ACTIVITY:
Exactly how many lines in the listing contain "next"? Respond with the number and nothing more.

EXERCISE INPUT:

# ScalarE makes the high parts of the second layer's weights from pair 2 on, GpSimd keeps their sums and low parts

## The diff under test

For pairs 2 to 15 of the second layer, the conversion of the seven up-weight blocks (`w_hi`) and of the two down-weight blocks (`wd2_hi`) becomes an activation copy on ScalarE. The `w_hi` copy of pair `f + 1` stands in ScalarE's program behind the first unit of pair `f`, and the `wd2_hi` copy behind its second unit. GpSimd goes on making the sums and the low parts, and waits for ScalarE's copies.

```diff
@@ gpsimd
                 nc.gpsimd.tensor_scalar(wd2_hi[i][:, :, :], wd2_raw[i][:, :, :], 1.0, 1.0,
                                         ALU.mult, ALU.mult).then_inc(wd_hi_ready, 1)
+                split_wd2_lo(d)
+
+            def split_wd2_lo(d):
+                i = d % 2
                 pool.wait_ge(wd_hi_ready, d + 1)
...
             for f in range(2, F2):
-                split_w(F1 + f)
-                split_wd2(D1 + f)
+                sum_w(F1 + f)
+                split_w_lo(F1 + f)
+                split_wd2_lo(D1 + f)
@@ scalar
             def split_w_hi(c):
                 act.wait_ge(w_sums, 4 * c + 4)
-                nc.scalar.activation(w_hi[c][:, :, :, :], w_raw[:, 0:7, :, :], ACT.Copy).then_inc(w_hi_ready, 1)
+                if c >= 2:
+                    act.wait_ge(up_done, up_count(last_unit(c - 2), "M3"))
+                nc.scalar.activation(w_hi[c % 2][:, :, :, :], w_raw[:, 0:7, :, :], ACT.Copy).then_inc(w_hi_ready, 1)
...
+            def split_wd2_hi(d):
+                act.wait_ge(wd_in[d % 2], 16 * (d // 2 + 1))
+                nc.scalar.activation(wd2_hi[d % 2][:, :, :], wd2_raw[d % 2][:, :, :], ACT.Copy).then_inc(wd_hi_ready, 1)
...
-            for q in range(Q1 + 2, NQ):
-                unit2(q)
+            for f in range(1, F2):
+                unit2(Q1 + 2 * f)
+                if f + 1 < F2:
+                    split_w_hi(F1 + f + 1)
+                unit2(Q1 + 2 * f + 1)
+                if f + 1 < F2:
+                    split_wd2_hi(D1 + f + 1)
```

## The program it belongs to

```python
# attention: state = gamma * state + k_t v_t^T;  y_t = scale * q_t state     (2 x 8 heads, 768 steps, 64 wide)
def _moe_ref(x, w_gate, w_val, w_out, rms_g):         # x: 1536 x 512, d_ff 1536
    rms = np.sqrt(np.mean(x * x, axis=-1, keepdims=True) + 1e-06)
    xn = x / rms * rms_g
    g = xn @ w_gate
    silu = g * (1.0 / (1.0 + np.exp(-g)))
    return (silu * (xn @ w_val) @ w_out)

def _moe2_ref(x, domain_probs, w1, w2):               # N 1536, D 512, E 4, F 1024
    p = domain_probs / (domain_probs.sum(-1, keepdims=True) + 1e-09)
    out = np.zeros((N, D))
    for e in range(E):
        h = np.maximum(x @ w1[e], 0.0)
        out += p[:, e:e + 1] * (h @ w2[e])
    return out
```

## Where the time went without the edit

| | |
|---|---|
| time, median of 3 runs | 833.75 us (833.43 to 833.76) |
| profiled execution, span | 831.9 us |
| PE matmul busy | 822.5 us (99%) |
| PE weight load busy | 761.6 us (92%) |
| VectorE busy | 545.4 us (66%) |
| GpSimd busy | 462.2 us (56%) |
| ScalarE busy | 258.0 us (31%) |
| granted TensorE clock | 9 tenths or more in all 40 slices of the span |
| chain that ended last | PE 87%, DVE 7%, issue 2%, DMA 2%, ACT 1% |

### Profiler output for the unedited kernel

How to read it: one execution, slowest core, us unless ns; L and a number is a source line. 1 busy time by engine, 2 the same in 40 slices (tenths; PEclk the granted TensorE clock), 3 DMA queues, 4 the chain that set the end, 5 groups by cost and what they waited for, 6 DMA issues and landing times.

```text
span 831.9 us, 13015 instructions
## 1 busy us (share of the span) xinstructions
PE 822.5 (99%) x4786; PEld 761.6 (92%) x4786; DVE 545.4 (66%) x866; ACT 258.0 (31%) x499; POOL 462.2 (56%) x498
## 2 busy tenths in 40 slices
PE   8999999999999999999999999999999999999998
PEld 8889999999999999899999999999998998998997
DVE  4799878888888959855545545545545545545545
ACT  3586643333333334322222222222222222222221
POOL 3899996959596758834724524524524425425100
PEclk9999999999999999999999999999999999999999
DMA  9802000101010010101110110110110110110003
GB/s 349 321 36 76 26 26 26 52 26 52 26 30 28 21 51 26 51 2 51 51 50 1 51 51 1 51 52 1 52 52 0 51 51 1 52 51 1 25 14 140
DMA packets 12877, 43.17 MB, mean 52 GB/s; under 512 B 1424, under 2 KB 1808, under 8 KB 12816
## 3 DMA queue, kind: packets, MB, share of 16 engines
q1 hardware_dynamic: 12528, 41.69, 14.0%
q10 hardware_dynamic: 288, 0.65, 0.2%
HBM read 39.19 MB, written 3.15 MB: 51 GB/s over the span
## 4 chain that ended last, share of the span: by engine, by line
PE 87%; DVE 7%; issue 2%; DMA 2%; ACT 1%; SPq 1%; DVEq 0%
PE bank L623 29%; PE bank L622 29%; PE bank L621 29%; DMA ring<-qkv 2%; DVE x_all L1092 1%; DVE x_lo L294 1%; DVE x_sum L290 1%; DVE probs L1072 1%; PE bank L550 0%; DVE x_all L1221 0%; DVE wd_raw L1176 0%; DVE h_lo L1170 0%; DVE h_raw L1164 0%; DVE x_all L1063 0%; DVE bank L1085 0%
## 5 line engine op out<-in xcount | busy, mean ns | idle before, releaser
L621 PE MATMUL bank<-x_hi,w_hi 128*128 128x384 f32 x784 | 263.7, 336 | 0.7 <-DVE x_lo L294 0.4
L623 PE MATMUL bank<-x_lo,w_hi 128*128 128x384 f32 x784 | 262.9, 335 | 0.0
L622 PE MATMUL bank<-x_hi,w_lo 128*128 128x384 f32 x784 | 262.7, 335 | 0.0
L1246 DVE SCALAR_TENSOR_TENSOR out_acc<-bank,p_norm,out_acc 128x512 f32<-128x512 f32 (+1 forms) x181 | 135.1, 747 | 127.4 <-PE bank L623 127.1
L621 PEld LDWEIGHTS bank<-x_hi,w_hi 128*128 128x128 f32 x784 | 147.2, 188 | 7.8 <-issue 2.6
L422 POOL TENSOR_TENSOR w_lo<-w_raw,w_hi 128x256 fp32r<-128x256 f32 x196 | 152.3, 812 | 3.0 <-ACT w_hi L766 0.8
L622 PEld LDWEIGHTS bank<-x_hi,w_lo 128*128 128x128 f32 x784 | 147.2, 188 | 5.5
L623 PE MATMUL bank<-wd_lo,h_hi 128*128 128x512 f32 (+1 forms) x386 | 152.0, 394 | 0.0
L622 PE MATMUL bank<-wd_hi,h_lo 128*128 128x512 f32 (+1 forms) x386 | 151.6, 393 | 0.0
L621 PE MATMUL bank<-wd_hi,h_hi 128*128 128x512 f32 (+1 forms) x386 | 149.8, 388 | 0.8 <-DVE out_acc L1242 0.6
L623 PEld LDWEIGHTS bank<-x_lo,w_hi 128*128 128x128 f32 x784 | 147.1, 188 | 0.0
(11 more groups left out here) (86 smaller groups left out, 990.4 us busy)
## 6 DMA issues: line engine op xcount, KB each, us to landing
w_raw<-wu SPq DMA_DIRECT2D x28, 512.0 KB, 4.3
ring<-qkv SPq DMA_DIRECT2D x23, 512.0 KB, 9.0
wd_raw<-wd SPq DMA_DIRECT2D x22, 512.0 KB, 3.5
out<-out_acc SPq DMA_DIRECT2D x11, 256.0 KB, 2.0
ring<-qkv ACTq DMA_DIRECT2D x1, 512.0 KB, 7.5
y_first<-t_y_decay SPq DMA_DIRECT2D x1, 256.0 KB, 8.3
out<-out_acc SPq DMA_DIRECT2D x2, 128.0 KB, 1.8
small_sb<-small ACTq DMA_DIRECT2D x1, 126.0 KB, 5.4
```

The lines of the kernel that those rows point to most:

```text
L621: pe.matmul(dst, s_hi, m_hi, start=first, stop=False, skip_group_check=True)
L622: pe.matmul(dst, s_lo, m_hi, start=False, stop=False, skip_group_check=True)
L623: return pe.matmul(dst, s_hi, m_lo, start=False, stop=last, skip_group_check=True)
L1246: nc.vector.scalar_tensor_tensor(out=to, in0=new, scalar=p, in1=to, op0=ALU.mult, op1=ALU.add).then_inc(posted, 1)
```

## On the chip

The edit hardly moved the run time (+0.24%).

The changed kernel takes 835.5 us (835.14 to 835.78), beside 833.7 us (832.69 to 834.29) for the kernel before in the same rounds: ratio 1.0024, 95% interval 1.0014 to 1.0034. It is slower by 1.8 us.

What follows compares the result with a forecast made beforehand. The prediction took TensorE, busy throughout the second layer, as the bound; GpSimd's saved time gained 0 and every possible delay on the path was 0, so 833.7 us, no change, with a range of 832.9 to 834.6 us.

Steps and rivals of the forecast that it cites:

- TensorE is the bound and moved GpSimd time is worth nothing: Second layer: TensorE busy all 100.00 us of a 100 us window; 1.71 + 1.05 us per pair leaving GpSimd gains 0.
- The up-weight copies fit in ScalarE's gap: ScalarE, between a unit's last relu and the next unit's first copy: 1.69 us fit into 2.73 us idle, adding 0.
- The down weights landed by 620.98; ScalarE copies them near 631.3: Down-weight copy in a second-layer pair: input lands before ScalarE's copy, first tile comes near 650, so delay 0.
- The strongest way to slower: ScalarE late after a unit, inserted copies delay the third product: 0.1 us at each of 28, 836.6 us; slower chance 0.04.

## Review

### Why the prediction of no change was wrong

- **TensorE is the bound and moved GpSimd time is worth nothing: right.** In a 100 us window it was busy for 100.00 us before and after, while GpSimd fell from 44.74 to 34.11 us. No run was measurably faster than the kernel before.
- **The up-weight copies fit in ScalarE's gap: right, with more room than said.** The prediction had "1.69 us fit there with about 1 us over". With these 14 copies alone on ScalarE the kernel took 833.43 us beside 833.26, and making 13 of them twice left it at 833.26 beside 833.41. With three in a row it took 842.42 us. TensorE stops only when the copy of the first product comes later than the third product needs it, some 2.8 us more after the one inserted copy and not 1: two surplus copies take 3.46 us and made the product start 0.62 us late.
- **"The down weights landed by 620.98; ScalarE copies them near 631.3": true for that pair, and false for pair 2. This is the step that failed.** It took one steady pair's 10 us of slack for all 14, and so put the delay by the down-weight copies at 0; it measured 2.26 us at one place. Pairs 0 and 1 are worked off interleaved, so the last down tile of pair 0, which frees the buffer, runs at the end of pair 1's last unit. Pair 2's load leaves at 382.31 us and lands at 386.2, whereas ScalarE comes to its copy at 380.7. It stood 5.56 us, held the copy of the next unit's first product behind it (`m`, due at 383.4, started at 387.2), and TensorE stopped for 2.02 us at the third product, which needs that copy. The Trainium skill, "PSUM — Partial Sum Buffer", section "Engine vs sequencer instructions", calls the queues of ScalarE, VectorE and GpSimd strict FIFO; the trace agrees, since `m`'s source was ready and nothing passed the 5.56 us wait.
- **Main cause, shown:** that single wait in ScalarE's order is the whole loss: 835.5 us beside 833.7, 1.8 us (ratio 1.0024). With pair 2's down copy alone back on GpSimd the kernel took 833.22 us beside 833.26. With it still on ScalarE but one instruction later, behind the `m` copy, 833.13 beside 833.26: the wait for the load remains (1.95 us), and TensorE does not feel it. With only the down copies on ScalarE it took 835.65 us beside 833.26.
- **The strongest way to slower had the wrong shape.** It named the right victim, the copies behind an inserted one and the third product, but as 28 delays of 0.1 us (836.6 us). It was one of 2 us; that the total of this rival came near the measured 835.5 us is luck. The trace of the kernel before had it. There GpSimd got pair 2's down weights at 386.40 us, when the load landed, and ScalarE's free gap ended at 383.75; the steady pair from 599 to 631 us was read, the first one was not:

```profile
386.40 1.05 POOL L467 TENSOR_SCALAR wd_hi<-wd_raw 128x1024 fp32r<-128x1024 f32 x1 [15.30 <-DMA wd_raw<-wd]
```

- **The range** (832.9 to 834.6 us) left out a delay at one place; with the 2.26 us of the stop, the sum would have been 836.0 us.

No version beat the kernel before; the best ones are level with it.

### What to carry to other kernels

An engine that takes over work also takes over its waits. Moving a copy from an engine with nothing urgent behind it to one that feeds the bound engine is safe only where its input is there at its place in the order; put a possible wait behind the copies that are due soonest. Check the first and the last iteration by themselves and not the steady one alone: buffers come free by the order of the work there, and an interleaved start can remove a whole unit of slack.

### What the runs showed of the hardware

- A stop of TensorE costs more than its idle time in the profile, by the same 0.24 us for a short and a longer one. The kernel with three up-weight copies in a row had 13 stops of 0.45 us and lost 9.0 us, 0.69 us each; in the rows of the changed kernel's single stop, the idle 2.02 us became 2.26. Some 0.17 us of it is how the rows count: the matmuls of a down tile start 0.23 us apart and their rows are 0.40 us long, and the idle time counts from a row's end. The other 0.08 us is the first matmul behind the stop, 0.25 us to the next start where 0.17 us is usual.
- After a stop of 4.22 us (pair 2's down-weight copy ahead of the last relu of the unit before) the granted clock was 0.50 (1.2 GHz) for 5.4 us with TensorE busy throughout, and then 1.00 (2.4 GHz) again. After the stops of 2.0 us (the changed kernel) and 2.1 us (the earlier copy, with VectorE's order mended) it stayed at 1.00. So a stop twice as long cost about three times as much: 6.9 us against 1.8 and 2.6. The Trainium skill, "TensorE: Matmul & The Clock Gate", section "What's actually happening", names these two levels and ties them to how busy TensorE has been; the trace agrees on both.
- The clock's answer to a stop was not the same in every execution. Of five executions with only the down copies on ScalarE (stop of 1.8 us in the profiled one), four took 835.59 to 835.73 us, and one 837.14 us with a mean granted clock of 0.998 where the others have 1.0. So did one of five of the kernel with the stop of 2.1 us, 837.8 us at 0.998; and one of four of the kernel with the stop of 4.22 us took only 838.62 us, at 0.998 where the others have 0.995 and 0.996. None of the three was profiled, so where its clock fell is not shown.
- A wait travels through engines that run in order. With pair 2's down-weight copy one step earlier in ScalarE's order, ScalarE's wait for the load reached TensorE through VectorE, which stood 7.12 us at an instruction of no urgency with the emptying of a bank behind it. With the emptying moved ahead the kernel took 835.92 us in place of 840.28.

THE ANSWER:
3